Publication year - 1999
Publication title -
electrophoresis
Language(s) - English
Resource type - Journals
SCImago Journal Rank - 0.666
H-Index - 158
eISSN - 1522-2683
pISSN - 0173-0835
DOI - 10.1002/(sici)1522-2683(19991201)20:18<3659::aid-elps3659>3.0.co;2-m
Subject(s) - cytosol , microsome , biology , biochemistry , chemistry , microbiology and biotechnology , enzyme
We analyzed protein expression in the cytosolic fraction prepared from whole lung tissue in male Swiss‐Webster mice exposed 1 h/day for seven days to aerosolized JP‐8 jet fuel at concentrations of 1000 and 2500 mg/m 3 , simulating military occupational exposure. Lung cytosol samples were solubilized and separated via large scale, high resolution two‐dimensional electrophoresis (2‐DE) and gel patterns scanned, digitized and processed for statistical analysis.

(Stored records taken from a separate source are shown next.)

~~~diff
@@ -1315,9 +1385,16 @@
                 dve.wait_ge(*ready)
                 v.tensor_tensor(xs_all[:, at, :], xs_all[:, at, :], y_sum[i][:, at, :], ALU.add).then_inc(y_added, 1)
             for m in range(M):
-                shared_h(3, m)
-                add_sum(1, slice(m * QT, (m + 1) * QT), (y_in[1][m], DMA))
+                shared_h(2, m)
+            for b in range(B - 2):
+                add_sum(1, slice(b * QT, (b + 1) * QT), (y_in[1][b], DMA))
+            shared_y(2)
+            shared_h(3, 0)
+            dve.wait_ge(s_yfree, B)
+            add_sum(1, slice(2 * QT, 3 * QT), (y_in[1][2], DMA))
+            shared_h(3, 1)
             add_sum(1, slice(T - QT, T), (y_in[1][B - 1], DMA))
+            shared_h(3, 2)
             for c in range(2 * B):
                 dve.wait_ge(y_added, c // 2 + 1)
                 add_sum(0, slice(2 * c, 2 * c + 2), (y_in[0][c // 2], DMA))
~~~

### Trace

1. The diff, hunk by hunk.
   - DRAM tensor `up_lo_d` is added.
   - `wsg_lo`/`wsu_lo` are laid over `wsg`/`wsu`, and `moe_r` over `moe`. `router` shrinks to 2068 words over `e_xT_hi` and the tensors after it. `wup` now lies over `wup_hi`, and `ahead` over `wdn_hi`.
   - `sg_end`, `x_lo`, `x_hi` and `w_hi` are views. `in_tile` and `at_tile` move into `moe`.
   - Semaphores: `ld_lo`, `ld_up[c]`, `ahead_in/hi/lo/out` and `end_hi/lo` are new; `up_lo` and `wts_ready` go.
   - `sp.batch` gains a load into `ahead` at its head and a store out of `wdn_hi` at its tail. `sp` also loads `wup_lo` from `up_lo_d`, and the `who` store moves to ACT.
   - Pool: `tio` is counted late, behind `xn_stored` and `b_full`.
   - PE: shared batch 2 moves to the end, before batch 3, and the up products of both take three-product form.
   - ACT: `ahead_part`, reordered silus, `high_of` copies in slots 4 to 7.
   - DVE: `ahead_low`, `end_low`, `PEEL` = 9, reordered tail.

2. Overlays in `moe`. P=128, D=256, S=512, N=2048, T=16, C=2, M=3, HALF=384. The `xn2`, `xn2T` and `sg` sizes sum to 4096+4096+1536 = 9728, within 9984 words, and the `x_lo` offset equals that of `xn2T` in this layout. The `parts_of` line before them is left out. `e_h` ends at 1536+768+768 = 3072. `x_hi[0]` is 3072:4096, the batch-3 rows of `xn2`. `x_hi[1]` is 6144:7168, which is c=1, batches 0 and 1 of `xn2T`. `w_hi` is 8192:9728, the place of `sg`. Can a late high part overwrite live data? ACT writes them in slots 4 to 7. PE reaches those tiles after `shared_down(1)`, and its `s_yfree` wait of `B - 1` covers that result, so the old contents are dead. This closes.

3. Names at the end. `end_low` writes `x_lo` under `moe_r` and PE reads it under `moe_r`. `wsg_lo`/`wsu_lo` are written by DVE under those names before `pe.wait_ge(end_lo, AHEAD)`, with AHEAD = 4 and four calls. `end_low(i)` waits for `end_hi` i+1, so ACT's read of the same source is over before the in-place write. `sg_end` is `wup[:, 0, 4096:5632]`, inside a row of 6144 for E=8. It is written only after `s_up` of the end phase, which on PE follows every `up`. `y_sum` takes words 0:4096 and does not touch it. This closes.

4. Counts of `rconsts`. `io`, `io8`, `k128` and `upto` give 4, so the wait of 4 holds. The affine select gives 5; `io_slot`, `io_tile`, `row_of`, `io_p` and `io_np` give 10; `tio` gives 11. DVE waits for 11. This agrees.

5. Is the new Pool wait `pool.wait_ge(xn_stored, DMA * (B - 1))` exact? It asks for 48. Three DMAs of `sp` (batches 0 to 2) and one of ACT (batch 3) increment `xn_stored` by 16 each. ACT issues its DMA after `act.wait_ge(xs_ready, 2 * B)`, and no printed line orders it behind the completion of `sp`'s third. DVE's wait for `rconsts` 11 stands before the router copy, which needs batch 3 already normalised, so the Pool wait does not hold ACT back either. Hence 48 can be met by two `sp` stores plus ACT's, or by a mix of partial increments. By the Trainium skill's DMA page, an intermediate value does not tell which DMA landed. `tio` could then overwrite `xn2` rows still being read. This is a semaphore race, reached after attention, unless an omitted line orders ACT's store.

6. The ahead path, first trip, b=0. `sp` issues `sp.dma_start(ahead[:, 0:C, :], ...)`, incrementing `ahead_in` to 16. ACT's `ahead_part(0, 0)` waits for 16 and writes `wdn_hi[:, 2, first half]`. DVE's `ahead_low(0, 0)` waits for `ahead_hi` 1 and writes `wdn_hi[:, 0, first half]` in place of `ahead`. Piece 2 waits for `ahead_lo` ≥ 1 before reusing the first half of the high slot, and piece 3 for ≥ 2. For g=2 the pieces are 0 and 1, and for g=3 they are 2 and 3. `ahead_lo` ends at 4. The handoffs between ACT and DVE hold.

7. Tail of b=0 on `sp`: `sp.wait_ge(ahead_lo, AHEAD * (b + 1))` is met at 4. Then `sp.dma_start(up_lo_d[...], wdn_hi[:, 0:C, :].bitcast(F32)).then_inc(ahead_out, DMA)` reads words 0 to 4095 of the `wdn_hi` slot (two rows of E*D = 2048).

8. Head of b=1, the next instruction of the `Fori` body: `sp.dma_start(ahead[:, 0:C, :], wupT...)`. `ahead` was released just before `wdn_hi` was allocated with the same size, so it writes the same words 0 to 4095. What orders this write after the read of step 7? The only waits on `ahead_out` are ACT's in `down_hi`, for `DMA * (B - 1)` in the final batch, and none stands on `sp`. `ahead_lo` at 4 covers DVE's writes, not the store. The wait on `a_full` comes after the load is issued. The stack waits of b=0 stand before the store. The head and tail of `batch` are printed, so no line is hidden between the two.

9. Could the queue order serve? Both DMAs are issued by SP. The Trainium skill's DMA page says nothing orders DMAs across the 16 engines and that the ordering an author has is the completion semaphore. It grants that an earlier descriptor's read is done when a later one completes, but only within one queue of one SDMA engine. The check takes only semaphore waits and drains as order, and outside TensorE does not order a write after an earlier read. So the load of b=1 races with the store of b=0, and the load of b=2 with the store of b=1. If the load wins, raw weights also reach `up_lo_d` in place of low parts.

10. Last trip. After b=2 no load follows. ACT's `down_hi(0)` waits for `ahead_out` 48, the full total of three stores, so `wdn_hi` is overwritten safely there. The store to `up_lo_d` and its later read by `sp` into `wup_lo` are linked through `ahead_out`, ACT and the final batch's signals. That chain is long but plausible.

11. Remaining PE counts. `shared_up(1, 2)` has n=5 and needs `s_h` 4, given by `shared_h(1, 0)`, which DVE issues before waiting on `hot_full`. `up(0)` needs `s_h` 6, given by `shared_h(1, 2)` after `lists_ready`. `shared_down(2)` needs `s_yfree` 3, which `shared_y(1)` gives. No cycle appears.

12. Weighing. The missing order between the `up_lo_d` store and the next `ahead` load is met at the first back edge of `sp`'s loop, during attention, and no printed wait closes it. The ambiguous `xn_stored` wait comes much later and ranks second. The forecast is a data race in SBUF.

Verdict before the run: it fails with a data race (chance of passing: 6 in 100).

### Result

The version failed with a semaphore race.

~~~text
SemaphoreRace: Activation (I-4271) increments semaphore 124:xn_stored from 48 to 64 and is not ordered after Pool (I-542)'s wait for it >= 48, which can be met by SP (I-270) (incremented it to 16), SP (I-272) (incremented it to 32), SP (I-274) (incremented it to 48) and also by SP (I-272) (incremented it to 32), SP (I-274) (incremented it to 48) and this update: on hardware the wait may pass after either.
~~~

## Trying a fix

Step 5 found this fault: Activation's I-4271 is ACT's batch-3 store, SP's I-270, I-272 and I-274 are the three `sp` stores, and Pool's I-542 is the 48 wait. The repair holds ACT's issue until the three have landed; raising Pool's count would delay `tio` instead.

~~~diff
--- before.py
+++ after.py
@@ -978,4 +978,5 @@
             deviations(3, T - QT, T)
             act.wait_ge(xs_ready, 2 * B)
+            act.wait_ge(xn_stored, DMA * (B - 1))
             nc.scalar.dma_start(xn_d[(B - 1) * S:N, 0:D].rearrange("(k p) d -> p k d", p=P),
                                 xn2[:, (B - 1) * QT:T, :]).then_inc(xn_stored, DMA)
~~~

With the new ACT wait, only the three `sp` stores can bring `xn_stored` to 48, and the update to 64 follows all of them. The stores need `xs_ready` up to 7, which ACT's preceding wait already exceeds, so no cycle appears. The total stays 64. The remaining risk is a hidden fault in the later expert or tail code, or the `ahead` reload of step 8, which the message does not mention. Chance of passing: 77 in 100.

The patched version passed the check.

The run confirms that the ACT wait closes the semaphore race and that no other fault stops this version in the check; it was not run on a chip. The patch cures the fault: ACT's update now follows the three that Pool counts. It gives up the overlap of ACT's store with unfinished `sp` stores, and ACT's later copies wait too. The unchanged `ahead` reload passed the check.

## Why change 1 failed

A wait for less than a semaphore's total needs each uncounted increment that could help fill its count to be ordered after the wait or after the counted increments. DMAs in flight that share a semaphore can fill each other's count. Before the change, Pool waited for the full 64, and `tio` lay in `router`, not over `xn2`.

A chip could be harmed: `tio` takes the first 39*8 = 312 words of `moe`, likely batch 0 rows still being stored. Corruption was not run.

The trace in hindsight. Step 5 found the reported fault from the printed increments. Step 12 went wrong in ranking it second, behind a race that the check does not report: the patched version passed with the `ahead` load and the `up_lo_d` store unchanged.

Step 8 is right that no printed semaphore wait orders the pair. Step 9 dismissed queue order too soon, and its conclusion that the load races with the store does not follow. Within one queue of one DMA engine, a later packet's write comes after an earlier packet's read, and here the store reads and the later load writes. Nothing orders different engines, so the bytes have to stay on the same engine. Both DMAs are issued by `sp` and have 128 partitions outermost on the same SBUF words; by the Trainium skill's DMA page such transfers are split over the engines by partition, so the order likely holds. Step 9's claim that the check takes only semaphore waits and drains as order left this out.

Significant quantitative and qualitative changes in tissue cytosol proteins resulted from jet fuel exposure. Several of the altered proteins were identified by peptide mass fingerprinting, confirmed by sequence tag analysis, and related to impaired protein synthetic machinery, toxic/metabolic stress and detoxification systems, ultrastructural damage, and functional responses to CO 2 handling, acid‐base homeostasis and fluid secretion. These results demonstrate a significant but comparatively moderate JP‐8 effect on protein expression and corroborate previous morphological and biochemical evidence. Further molecular marker development and mechanistic inferences from these observations await proteomic analysis of whole tissue homogenates and other cell compartment, i.e. , mitochondria, microsomes, and nuclei of lung and other targets.